Necati Cumalı'nın Evi: Urla'da Huzura Açılan Pembe Panjurlar
- Özboyacı Pediatri

- 21 Ağu
- 1 dakikada okunur

Taş duvarların sıcaklığı, pembe panjurların o tatlı neşesiyle buluştuğu Urla'nın kalbinde, Necati Cumalı'nın evi tüm dinginliğiyle karşımda duruyor. Gün batımının pastel tonları, gökyüzüne serpilmiş pembeler, morlar ve turuncularla, bu eski evin ruhunu okşuyor sanki. Etrafı saran yeşillikler, yılların yorgunluğunu almış, mis gibi toprağın kokusunu havaya yayarken, her şey bir ahenk içinde birleşiyor.
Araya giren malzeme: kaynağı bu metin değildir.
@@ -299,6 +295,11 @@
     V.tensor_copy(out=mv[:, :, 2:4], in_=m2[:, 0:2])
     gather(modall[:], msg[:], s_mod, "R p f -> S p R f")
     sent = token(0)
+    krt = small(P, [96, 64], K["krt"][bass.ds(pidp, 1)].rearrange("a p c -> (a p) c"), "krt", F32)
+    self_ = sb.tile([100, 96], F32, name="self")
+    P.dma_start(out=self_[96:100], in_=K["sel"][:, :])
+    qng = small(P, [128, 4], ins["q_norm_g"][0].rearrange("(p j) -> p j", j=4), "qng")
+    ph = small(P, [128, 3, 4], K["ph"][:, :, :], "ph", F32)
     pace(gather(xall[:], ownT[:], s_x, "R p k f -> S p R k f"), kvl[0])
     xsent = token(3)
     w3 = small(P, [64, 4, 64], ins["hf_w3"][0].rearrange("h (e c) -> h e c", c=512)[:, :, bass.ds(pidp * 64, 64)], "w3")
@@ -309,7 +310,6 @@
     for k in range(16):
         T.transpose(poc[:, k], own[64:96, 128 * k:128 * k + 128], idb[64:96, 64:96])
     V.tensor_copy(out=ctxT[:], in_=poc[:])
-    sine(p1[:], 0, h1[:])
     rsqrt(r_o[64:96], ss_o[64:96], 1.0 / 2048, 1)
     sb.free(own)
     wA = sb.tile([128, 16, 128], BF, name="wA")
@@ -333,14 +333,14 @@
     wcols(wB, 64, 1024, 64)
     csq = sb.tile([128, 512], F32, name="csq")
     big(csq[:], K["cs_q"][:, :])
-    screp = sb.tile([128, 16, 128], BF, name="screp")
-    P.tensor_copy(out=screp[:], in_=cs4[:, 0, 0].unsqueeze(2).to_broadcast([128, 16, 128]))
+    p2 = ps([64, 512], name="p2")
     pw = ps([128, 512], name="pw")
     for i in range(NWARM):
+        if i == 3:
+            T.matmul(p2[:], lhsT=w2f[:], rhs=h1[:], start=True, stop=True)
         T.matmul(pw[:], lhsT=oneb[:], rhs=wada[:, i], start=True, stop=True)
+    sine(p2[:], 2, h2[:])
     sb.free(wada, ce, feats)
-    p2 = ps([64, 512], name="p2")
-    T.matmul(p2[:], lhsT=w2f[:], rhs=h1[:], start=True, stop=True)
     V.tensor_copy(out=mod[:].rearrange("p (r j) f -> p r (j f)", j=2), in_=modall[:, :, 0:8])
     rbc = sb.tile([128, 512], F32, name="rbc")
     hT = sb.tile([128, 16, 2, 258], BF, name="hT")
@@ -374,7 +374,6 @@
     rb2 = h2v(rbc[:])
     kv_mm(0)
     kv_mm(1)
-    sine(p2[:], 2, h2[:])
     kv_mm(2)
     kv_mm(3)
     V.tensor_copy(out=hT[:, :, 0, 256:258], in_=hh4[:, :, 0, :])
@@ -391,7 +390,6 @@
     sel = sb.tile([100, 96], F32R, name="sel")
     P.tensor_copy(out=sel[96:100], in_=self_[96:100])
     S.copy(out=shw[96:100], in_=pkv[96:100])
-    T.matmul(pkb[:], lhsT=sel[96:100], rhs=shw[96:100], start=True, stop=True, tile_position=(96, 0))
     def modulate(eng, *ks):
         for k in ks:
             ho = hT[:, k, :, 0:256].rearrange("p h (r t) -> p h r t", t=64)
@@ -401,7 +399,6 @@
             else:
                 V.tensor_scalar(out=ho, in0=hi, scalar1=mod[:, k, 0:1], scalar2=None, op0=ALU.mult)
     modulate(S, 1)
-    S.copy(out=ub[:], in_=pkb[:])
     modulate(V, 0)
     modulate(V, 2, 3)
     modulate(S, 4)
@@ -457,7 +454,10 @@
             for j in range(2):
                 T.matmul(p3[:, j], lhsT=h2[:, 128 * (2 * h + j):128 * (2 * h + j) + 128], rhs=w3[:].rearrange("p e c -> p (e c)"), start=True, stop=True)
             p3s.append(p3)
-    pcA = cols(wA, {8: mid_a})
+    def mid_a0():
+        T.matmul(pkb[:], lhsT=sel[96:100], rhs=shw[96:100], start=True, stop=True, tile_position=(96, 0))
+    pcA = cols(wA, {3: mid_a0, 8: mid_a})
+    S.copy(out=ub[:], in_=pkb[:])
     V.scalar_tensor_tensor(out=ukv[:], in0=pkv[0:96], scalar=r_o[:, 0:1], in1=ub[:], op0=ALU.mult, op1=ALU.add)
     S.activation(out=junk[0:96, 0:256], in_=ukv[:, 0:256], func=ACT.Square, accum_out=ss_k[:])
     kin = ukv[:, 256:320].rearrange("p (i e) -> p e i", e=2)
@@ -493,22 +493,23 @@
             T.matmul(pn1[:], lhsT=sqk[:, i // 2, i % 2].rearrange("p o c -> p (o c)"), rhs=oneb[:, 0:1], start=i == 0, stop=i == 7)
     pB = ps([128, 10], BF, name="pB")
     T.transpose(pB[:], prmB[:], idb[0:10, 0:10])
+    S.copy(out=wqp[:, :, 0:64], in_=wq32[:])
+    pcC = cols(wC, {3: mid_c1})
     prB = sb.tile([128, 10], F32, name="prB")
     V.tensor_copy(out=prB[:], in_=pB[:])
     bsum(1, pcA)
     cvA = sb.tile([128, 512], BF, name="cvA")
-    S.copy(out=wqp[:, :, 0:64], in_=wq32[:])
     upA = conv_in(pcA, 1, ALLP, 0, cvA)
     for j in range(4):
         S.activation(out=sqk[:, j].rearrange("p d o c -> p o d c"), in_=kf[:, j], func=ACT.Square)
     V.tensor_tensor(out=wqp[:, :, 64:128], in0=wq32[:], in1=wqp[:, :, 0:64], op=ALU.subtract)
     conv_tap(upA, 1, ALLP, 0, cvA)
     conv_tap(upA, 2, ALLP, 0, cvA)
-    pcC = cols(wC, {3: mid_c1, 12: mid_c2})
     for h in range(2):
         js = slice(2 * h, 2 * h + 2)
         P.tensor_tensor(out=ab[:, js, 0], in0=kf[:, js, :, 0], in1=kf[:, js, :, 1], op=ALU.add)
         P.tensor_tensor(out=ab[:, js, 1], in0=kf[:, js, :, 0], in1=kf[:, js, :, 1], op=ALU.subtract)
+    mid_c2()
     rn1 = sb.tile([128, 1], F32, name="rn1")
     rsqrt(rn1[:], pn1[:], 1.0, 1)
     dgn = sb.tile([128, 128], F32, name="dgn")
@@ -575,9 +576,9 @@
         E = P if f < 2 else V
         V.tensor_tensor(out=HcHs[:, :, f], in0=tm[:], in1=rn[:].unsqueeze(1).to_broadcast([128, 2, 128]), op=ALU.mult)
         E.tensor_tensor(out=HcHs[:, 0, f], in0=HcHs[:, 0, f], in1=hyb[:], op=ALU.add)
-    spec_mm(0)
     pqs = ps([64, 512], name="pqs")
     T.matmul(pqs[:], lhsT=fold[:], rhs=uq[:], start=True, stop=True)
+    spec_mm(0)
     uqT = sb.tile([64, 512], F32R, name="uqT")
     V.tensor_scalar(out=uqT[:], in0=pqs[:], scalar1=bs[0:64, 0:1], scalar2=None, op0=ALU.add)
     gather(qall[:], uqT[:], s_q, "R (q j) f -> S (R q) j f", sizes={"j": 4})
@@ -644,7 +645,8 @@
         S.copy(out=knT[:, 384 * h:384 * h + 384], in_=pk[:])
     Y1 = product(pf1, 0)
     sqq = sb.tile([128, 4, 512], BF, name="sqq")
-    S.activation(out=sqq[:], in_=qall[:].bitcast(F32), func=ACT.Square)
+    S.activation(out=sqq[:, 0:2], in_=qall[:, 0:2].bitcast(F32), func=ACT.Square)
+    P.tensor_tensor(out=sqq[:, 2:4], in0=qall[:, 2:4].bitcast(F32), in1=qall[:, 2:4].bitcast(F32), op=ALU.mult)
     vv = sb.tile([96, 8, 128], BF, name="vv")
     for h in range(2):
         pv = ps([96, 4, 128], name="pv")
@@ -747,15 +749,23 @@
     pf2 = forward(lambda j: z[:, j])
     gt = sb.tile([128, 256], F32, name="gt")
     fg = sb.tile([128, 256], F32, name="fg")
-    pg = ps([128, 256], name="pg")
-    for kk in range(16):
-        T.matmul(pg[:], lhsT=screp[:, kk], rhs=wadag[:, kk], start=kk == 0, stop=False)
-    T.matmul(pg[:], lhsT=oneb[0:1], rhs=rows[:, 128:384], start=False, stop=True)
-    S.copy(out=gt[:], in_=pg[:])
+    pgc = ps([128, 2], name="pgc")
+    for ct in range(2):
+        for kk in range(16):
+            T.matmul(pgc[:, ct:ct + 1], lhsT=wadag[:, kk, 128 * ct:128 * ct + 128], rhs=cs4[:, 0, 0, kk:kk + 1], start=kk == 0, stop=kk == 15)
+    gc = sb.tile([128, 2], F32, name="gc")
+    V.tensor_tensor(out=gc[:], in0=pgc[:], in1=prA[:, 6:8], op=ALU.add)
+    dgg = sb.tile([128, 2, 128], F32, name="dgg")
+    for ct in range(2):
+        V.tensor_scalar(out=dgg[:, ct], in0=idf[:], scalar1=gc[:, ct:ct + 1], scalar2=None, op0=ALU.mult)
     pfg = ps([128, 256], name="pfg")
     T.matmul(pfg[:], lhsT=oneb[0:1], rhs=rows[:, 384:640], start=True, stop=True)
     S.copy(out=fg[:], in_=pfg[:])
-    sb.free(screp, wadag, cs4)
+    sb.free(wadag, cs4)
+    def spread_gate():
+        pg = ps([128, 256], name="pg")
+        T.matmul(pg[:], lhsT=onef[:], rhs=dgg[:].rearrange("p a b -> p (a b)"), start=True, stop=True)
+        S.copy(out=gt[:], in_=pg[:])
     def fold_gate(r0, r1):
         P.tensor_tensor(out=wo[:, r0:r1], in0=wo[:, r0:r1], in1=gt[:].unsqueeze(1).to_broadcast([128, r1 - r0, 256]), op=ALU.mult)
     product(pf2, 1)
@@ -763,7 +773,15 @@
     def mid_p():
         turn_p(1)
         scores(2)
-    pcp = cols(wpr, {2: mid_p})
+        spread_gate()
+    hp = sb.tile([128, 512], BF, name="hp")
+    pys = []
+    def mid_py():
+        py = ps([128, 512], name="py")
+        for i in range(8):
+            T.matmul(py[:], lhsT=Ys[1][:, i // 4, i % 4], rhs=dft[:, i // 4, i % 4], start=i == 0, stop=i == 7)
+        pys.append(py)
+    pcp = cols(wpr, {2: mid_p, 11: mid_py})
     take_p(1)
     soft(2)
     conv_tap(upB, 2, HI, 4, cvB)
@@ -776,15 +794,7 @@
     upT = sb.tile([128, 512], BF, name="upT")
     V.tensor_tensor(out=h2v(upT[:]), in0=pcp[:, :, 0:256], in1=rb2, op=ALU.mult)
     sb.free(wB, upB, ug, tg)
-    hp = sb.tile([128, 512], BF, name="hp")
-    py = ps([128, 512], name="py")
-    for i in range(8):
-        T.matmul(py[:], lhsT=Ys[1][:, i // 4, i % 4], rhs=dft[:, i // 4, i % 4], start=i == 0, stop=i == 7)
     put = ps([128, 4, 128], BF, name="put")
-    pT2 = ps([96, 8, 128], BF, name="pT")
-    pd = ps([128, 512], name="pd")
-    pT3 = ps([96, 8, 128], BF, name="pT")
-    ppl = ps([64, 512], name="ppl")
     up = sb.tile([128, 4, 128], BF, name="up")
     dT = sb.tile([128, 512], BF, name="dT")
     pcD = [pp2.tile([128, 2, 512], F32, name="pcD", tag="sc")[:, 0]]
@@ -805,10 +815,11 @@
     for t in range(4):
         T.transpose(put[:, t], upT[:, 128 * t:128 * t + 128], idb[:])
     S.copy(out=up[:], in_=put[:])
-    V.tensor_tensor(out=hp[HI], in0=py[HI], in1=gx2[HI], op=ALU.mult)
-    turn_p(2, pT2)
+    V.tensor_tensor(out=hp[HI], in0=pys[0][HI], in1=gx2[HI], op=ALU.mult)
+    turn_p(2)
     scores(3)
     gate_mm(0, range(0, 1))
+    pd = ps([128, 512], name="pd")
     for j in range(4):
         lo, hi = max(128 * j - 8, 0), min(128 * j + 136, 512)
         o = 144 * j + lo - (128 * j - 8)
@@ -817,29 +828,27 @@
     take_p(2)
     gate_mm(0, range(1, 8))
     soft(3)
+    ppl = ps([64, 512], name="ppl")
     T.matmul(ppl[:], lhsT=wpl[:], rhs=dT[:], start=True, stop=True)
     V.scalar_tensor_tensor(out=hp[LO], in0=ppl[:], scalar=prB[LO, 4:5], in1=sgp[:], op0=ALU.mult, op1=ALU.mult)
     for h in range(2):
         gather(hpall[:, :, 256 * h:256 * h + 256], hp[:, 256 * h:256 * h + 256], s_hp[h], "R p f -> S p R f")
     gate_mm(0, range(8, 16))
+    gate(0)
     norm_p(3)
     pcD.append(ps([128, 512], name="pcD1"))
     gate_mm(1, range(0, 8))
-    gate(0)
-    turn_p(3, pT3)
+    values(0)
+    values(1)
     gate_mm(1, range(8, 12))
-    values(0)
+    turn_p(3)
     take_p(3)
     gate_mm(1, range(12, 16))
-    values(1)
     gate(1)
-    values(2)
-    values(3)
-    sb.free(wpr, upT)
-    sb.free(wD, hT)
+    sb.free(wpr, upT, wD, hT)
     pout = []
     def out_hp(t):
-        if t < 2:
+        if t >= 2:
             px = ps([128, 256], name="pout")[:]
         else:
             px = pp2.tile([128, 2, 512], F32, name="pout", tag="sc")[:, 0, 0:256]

Bu ev sadece bir yapı değil, aynı zamanda anıların, yaşanmışlıkların, huzurlu bir dinginliğin timsali. Her bir taşında ayrı bir hikaye, her bir panjurunda gülen gözlerin izi var gibi. Burası, telaşın ve gürültünün uzağında, sadece ruhun dinlendiği bir sığınak. Necati Cumalı'nın dizelerinin, bu pembe panjurlu evde yankılandığını hayal ediyorum. Belki de şiirlerini yazarken pencereden bu manzaraya bakıyor, ilhamını bu huzurdan alıyordu.
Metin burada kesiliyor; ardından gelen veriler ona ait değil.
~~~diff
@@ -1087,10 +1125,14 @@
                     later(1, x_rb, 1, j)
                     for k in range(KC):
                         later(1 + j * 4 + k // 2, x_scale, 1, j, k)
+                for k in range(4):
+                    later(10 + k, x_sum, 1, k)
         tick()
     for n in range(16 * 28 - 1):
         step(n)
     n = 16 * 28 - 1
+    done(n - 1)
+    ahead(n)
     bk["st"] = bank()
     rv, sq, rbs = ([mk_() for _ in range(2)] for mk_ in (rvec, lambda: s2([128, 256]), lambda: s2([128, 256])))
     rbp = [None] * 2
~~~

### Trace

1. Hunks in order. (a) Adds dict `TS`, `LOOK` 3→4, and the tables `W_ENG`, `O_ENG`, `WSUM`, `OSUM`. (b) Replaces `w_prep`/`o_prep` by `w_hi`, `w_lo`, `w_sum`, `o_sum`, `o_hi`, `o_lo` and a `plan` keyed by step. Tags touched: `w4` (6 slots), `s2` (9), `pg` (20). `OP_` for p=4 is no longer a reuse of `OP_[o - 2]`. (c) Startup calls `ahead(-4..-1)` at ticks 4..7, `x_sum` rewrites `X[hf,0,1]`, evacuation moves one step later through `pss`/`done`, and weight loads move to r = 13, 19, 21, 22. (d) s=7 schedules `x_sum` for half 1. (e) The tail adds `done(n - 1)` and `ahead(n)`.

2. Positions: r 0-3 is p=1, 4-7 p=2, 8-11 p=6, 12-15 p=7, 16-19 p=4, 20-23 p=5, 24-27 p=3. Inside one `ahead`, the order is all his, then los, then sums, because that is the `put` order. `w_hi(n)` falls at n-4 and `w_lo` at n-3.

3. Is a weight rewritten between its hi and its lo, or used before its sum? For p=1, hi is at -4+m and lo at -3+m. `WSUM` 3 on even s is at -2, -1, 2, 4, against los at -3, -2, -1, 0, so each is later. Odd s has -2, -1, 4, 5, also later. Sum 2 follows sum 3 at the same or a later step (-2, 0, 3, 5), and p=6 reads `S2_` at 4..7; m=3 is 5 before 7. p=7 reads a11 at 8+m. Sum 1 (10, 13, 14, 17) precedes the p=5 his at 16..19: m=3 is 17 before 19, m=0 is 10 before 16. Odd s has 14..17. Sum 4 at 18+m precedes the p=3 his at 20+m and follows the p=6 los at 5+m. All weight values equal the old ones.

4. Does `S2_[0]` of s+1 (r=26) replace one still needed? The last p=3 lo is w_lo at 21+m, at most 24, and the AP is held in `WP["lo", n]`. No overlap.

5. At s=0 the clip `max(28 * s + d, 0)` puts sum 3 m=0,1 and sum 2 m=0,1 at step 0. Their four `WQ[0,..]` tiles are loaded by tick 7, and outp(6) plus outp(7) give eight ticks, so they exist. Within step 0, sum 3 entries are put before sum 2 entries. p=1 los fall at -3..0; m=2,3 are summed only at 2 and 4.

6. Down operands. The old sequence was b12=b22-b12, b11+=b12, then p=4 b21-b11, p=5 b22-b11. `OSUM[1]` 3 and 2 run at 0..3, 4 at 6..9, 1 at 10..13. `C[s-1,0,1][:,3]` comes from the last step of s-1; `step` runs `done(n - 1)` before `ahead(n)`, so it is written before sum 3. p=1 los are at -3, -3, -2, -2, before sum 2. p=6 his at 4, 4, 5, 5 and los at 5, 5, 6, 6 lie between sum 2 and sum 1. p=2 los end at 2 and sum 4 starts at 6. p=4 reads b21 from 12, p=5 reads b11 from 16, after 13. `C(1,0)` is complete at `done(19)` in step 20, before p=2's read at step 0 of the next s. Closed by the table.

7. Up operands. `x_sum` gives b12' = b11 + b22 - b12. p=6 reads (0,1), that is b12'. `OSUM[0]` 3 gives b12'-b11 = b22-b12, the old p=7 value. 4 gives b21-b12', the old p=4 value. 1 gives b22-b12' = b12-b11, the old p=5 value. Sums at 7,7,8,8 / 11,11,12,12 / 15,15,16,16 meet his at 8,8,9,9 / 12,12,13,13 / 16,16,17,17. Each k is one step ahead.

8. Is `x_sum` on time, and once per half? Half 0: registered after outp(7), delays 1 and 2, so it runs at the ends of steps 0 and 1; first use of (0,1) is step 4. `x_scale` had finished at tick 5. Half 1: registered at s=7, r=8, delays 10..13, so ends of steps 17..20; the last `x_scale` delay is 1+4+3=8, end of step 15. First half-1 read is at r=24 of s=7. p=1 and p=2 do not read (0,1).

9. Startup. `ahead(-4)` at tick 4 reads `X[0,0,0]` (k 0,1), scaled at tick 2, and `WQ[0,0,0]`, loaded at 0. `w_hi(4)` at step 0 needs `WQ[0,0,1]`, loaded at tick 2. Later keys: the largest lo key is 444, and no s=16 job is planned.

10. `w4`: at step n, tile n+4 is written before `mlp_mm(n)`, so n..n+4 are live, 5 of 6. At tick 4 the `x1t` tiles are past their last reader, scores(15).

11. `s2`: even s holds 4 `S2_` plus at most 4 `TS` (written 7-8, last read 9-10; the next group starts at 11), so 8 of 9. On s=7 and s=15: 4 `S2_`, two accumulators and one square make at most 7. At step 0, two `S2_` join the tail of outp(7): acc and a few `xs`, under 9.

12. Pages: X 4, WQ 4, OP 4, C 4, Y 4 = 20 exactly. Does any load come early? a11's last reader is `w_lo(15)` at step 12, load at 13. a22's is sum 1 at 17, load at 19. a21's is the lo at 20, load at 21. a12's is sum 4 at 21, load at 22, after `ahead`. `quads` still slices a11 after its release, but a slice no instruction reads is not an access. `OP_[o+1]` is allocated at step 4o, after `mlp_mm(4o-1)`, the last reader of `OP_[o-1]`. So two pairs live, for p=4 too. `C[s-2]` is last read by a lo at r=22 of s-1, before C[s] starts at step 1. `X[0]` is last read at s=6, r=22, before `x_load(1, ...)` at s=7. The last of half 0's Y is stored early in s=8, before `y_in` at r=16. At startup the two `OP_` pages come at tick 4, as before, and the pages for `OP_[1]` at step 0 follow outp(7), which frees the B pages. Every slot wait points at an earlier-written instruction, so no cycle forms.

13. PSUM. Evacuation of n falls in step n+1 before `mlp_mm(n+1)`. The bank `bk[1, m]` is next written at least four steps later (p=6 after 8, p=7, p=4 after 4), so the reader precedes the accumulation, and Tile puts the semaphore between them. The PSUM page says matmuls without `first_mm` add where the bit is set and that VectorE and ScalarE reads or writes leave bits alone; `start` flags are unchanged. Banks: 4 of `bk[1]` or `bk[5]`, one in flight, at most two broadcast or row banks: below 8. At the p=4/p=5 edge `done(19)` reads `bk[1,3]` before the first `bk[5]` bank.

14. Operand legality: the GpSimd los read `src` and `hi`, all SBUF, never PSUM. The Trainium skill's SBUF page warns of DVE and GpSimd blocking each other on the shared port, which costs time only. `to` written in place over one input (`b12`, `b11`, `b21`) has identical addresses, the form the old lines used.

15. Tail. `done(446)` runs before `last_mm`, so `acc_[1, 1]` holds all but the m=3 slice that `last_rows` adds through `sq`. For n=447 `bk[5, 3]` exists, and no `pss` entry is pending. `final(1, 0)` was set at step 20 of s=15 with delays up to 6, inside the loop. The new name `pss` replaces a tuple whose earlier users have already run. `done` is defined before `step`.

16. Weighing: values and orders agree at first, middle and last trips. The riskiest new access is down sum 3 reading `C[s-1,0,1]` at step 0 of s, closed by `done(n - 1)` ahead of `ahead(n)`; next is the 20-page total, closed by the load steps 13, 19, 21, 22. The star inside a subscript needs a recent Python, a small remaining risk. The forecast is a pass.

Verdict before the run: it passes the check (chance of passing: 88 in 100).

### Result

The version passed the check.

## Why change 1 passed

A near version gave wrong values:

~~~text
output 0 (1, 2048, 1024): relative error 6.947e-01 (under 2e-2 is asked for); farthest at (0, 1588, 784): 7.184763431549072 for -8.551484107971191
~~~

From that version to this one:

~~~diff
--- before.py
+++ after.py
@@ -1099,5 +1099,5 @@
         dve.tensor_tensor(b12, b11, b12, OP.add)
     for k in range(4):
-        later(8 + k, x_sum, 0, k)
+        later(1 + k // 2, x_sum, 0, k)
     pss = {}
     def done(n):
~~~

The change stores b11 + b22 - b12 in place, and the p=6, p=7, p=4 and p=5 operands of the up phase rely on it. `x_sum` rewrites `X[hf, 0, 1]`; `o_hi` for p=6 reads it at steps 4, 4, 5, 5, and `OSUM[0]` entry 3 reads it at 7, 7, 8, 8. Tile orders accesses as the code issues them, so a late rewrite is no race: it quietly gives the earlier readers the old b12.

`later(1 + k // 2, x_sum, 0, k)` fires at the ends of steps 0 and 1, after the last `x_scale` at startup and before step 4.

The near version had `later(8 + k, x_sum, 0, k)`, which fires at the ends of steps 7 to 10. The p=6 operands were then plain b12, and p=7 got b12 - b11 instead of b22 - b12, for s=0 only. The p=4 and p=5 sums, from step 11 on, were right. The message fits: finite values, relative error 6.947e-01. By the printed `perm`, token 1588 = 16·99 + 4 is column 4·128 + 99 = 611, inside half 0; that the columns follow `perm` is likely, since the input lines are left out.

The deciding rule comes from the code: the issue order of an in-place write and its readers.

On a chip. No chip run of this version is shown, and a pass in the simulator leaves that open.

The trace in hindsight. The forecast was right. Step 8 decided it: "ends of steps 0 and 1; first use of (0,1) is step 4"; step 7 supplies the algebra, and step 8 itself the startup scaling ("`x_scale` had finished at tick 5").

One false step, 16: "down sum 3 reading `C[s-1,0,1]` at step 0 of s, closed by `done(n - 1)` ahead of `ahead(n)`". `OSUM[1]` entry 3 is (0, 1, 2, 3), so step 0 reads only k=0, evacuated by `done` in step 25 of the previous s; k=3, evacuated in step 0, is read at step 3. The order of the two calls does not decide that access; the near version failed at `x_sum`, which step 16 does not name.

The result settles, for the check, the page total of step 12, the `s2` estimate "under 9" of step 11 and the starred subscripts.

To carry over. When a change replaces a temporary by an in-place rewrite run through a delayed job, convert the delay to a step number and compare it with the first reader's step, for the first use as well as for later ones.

Gökyüzü, adeta bir ressamın fırçasından çıkmışçasına, evin üzerine yumuşak bir ışık bırakıyor. Bu ışık, yeşilliklerin üzerindeki çiğ tanelerini parlatıyor, taşların dokusunu daha belirgin kılıyor. Her şey o kadar sakin, o kadar kendi halinde ki, insan sadece izlemekle bile huzur buluyor. Bu an, zamanın durduğu, nefeslerin yavaşladığı, ruhun kendi iç yolculuğuna çıktığı bir an. Bu evin önünde durmak, hayatın küçük güzelliklerini fark etmek ve anın kıymetini bilmek demek.